Re: Ausweglose Situation

Beitrag von Abendstern »

Last Escort hat geschrieben:Existieren tut auch eine leere Weinflasche, nur erwartet die (vermutlich) nicht mehr von ihrer Existenz.
Man kann es kaum besser beschreiben. Ich erinnere mich dabei daran, daß ich mit dem traumatischen Schock statt zu leben in der Tat fortan nur noch existierte. Der Hauptunterschied waren dabei tatsächlich die Erwartungen ans Leben.
Abendstern
Beiträge: 621
Registriert: Montag 28. September 2015, 08:03

Re: Ausweglose Situation

Beitrag von Abendstern »

Horla hat geschrieben: Wenn man Erwartungen an sich und sein Leben hat, setzt man sich unter Druck.
Wenn man diesen Druck rausnimmt, kann es vielleicht gelingen, mit den Suizidgedanken umzugehen.
Du willst tot sein? Leg' Dich hin, so als wärst Du tot. Laß' die Zeit und die Dinge der Welt an Dir vorüberziehen. Sie gehen Dich nichts mehr an.

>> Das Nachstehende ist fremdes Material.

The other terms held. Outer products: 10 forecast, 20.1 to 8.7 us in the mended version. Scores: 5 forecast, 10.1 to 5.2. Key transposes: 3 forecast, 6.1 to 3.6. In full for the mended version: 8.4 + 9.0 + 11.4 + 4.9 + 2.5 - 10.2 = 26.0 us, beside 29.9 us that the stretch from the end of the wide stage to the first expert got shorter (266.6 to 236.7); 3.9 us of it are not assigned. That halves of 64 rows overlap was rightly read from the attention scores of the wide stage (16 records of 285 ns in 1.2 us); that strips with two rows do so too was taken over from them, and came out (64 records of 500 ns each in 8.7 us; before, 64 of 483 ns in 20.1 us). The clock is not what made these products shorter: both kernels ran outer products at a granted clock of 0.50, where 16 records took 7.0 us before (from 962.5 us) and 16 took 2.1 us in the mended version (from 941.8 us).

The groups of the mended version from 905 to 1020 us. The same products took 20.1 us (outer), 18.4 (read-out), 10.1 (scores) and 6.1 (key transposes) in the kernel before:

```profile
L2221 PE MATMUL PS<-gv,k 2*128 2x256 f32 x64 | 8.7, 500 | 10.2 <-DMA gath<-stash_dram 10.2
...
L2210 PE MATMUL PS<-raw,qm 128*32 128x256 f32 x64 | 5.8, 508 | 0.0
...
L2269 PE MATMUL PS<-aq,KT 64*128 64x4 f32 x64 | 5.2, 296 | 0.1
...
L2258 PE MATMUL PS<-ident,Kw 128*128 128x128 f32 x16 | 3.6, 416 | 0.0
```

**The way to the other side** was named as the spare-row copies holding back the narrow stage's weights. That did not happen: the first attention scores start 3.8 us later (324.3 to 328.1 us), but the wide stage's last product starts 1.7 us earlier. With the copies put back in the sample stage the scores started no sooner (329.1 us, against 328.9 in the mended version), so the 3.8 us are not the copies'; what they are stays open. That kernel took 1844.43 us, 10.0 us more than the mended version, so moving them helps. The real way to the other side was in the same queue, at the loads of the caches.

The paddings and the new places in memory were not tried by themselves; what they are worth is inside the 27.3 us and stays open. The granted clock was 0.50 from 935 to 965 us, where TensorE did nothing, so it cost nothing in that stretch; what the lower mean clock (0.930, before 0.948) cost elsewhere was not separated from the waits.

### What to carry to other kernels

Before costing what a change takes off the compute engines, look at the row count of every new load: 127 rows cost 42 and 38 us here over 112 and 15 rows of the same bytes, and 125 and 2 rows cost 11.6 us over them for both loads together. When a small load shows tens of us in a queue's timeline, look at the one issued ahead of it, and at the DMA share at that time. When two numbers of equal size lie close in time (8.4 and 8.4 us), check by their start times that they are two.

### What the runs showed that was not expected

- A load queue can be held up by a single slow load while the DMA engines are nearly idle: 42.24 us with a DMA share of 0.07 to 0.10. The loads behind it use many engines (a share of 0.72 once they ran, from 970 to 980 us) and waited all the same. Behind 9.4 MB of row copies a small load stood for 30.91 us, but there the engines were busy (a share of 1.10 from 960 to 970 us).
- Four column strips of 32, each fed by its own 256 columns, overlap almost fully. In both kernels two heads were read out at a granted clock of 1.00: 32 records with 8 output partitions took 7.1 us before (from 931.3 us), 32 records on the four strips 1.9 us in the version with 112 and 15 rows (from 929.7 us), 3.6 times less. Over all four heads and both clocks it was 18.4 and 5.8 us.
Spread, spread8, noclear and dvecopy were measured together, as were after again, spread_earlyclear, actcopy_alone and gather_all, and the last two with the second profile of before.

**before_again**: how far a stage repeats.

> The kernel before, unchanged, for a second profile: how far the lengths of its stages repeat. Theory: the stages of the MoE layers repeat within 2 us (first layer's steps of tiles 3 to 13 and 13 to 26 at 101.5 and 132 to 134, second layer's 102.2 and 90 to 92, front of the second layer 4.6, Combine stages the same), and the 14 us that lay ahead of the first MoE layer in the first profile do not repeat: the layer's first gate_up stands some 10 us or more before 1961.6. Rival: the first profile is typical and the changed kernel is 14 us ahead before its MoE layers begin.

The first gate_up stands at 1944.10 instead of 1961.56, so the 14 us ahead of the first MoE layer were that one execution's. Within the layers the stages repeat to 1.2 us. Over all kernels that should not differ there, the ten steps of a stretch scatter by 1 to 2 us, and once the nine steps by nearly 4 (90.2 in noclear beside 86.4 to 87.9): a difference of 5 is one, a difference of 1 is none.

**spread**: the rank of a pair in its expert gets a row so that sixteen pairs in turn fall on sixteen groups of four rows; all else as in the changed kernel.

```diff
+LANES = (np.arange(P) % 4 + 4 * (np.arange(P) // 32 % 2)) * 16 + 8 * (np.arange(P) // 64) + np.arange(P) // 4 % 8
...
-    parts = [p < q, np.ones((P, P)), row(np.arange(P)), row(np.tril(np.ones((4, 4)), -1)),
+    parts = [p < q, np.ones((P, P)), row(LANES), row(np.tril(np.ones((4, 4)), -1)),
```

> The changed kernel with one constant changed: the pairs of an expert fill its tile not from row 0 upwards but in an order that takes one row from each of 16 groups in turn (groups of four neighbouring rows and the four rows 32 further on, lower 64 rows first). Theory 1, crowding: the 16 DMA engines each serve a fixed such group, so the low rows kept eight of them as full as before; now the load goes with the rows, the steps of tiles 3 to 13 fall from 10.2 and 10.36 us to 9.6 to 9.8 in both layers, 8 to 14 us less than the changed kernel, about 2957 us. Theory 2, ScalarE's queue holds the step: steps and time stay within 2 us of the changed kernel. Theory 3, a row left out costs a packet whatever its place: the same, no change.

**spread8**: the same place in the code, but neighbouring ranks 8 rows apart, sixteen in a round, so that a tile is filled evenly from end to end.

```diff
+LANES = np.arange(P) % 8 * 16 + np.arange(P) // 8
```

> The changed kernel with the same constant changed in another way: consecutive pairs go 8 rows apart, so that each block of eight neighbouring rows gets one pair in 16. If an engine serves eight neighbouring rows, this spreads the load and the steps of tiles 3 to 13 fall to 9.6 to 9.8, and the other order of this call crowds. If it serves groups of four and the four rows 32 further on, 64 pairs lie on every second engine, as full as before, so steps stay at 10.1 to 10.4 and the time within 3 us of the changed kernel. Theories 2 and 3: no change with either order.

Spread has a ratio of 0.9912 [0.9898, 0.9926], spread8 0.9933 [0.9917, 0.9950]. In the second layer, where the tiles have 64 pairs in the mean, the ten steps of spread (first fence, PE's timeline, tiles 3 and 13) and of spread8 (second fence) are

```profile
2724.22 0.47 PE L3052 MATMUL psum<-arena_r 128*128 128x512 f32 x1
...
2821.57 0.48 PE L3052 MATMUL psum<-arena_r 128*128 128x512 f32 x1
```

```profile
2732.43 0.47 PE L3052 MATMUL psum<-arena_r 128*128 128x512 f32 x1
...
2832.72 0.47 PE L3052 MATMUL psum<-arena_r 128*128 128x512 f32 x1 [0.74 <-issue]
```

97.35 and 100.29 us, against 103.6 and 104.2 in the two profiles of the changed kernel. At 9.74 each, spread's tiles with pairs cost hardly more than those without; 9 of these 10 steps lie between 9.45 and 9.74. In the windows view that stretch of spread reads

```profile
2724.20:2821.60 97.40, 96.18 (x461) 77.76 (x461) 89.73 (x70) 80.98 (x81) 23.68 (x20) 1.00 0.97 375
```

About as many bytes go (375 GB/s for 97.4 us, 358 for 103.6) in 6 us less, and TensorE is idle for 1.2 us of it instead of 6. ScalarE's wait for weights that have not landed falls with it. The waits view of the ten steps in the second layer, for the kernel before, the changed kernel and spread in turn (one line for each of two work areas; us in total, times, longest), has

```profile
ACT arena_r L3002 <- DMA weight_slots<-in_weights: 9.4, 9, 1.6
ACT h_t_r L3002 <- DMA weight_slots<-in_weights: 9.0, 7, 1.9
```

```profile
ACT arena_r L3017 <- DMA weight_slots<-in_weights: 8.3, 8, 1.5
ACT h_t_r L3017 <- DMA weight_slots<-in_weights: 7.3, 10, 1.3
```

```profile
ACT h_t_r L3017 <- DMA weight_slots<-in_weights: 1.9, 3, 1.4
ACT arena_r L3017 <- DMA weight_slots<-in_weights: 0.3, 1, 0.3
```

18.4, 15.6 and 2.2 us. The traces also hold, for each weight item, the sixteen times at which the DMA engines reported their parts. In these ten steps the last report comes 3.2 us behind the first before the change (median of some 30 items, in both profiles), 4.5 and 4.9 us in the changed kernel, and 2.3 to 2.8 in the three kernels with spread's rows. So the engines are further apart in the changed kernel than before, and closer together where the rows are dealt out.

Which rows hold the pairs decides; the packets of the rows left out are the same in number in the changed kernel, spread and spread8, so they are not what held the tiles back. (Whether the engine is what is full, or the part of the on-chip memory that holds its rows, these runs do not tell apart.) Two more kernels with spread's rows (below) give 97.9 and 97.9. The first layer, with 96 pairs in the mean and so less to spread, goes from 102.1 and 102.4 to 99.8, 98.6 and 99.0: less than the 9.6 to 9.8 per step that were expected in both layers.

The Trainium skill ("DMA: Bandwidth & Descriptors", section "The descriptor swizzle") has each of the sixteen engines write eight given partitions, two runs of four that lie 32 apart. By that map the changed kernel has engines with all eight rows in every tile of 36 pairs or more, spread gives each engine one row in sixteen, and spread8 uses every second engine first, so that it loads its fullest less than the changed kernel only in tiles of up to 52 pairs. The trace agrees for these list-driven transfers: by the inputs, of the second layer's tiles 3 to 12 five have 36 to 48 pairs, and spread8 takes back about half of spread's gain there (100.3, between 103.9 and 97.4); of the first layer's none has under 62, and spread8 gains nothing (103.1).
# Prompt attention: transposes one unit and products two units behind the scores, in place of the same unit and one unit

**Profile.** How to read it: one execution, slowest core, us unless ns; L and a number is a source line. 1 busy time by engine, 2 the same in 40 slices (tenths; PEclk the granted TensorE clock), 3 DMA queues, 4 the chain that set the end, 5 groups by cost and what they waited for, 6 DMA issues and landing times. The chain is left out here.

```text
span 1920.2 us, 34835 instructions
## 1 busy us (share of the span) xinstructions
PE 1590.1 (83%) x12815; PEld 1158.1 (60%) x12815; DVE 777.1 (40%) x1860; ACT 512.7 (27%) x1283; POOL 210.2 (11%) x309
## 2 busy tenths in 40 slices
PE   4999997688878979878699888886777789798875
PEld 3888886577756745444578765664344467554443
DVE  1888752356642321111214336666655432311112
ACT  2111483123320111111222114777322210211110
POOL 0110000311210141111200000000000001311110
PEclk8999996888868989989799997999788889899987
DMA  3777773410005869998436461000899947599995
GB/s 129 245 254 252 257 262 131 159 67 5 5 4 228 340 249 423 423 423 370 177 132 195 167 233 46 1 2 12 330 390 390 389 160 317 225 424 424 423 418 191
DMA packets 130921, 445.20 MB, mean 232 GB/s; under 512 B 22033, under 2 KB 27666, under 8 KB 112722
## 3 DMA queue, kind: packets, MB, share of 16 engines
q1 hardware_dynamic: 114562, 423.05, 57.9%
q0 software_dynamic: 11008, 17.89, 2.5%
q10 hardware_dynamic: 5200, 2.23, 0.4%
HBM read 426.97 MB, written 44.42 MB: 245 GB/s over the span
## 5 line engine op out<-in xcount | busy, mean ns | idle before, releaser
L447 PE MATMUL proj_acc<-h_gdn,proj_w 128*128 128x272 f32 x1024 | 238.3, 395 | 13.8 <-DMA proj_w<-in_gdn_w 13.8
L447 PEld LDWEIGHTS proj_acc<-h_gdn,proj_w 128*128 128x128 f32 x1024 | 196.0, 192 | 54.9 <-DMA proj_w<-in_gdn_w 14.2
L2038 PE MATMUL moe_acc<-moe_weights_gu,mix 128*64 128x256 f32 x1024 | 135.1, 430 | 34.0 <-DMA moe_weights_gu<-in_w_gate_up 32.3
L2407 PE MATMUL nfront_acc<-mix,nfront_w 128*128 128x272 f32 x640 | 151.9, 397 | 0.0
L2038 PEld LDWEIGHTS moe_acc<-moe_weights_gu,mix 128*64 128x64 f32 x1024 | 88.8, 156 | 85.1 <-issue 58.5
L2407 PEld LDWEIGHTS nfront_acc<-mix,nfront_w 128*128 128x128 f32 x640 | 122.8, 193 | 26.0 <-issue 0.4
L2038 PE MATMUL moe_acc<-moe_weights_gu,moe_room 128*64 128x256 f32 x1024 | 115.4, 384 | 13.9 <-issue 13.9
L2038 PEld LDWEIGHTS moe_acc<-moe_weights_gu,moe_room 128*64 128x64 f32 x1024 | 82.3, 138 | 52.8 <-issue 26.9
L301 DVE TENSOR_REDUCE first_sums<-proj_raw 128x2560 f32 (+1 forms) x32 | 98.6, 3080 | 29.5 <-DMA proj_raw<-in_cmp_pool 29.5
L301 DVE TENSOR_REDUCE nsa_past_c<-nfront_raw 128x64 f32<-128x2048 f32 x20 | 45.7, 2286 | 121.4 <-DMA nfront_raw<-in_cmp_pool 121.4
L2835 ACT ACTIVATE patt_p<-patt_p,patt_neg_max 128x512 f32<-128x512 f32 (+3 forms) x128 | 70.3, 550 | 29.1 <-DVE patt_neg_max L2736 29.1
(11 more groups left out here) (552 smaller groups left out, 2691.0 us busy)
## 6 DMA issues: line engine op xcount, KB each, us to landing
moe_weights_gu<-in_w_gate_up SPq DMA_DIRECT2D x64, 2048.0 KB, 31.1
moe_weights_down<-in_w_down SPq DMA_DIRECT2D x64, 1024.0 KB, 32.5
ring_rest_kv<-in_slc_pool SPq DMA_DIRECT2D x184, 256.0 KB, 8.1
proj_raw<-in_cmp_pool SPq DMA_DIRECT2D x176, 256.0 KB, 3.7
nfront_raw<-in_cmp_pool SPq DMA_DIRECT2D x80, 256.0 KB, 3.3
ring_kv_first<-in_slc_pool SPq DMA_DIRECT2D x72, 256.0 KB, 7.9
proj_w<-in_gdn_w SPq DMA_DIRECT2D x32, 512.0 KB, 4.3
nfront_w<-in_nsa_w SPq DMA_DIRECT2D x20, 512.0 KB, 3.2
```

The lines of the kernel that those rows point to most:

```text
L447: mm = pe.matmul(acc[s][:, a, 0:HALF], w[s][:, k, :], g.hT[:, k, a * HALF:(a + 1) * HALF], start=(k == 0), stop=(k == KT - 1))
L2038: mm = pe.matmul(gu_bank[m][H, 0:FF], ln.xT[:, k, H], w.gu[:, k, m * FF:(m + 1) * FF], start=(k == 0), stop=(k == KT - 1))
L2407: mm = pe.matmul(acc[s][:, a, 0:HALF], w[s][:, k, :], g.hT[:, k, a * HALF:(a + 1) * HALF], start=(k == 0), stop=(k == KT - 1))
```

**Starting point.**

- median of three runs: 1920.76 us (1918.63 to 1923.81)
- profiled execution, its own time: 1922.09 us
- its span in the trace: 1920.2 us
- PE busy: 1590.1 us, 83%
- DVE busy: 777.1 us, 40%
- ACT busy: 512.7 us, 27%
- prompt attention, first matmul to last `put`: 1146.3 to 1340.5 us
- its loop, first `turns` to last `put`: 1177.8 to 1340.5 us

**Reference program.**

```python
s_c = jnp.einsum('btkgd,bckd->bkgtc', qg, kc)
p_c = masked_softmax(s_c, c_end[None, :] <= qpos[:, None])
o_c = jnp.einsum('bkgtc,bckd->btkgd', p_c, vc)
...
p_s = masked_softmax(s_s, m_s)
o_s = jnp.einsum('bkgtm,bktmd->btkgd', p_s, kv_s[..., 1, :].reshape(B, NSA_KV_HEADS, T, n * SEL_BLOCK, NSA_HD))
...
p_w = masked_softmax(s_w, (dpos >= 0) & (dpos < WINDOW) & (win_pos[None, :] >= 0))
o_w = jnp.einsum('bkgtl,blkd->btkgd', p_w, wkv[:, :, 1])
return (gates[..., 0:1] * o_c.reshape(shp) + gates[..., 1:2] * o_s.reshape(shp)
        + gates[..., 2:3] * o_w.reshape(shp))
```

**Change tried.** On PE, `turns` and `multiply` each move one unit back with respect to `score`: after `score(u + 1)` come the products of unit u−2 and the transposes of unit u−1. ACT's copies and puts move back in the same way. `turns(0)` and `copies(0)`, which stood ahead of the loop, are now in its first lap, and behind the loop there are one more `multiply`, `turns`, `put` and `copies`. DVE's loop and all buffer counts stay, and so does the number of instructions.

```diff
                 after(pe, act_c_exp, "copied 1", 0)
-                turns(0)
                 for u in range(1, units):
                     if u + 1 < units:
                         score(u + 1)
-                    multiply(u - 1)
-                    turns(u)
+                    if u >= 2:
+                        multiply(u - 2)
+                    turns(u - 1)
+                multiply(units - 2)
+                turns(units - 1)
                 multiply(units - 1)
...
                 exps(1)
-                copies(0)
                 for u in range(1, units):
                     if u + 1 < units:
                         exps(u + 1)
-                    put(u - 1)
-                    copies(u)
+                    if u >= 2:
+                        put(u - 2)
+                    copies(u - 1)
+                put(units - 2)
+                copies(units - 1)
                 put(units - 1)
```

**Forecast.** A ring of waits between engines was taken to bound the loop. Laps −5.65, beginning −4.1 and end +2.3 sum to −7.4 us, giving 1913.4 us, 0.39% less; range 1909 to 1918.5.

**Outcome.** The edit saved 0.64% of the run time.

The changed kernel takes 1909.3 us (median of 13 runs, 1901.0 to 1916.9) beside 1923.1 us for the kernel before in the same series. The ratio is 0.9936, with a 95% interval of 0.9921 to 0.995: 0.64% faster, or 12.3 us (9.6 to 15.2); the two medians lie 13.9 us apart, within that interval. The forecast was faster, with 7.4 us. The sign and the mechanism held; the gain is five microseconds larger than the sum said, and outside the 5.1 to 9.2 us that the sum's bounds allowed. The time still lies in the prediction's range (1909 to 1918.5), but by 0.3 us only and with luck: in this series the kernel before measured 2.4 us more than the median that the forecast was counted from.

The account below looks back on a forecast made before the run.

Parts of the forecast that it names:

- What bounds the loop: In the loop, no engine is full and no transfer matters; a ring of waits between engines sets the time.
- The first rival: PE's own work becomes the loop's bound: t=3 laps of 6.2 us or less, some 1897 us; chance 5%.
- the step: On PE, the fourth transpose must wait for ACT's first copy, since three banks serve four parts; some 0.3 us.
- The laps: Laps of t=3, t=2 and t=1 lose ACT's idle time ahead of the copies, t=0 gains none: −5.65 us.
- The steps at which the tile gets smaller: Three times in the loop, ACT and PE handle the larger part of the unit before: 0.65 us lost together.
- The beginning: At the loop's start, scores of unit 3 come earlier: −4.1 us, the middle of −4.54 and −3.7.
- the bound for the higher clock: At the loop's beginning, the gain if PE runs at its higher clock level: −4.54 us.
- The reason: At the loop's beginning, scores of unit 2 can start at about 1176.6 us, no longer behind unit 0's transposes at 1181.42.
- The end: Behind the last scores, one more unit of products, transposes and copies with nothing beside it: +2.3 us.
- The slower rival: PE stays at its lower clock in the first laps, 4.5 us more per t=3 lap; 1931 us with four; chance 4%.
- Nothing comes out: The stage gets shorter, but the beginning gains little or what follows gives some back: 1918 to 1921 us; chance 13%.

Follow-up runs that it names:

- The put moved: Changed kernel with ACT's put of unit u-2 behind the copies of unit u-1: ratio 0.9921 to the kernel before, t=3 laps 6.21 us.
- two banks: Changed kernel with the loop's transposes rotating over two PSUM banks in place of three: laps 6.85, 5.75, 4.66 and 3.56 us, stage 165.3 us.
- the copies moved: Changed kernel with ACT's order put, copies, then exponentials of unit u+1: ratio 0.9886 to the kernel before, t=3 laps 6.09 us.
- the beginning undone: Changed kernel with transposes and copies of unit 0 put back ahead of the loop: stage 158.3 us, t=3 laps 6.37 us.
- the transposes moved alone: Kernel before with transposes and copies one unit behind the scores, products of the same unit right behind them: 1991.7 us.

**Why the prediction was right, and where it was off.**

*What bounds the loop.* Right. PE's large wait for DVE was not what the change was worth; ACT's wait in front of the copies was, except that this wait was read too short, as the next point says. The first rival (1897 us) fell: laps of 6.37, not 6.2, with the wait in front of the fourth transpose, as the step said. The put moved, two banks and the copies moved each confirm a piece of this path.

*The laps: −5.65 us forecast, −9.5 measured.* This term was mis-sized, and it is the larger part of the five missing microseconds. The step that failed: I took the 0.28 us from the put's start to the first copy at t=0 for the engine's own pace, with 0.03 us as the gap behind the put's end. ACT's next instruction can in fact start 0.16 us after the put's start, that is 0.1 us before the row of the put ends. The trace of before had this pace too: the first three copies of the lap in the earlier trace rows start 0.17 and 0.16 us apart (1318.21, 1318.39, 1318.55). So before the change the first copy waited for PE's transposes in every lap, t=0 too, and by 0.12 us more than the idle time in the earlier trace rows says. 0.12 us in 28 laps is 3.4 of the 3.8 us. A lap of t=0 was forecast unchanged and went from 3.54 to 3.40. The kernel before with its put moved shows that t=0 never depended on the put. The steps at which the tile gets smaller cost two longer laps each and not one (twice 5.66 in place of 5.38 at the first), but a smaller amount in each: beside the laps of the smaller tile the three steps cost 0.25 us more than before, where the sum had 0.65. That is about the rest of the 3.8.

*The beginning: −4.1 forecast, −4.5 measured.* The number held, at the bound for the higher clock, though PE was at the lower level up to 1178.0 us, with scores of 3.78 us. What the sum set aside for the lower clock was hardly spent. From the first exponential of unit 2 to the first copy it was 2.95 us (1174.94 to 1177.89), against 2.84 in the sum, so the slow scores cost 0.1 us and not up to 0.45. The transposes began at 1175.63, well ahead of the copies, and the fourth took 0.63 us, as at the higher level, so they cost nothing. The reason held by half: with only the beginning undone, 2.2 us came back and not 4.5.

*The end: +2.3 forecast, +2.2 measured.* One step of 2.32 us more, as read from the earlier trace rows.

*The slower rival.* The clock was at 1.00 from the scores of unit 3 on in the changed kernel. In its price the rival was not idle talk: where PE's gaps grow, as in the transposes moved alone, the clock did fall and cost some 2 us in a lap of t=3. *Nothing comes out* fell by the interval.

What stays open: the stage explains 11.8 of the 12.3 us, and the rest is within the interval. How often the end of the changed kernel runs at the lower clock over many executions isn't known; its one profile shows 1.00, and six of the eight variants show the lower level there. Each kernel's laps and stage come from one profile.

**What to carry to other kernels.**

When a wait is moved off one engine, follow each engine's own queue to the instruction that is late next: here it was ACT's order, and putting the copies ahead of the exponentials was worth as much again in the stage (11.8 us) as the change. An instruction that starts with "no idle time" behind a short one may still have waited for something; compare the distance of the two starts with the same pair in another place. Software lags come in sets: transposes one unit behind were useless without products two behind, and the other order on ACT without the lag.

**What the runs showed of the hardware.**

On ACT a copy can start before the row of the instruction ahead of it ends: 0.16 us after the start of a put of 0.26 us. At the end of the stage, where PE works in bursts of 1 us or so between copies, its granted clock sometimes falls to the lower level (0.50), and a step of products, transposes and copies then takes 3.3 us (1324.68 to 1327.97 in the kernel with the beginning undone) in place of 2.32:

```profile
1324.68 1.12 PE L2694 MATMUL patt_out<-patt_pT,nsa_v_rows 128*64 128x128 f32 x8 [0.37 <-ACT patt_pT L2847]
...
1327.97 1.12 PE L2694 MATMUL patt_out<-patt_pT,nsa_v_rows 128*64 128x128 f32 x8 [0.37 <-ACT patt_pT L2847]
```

Vielleicht genügt das Deinem Wunsch schon, ohne wirklich was tun zu müssen. Was gibt es schon zu verlieren?
Sehr weise Empfehlung. Genau so habe ich es gemacht, als ich gemerkt habe, da gibt es nichts mehr zu retten in meinem Leben... Erinnert mich auch ein wenig an das Sinnbild "Phönix aus der Asche".